> PROBLEM TO WORK ON: Pull out of the data below the stretch of lines bounded by the one containing "L0_attn_w_norm_out: float32 [256]" and the one containing "L0_attn_bus_compress: float32 [256, 128]", both bounds included, unchanged.

===== STUDY MATERIAL =====

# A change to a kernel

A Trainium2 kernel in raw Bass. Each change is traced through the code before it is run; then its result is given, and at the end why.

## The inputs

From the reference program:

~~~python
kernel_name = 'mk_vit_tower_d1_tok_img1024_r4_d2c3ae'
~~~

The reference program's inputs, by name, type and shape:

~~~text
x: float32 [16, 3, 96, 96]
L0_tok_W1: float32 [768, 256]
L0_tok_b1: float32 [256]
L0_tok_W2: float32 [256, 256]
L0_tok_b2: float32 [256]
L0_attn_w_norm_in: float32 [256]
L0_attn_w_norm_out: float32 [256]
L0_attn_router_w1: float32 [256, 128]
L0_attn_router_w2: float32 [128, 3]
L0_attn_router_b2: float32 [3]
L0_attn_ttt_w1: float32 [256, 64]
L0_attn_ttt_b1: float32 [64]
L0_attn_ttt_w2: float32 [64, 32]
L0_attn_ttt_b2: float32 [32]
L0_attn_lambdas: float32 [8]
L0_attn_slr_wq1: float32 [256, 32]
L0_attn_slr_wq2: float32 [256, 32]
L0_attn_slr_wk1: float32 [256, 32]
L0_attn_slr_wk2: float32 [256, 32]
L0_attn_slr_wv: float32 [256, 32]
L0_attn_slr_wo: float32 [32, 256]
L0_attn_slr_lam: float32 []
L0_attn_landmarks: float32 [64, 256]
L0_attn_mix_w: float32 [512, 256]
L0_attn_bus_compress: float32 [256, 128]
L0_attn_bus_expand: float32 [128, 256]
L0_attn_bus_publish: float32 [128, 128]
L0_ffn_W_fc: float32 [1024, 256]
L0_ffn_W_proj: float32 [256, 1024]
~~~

=====

> YOUR SOLUTION:
L0_attn_w_norm_out: float32 [256]
L0_attn_router_w1: float32 [256, 128]
L0_attn_router_w2: float32 [128, 3]
L0_attn_router_b2: float32 [3]
L0_attn_ttt_w1: float32 [256, 64]
L0_attn_ttt_b1: float32 [64]
L0_attn_ttt_w2: float32 [64, 32]
L0_attn_ttt_b2: float32 [32]
L0_attn_lambdas: float32 [8]
L0_attn_slr_wq1: float32 [256, 32]
L0_attn_slr_wq2: float32 [256, 32]
L0_attn_slr_wk1: float32 [256, 32]
L0_attn_slr_wk2: float32 [256, 32]
L0_attn_slr_wv: float32 [256, 32]
L0_attn_slr_wo: float32 [32, 256]
L0_attn_slr_lam: float32 []
L0_attn_landmarks: float32 [64, 256]
L0_attn_mix_w: float32 [512, 256]
L0_attn_bus_compress: float32 [256, 128]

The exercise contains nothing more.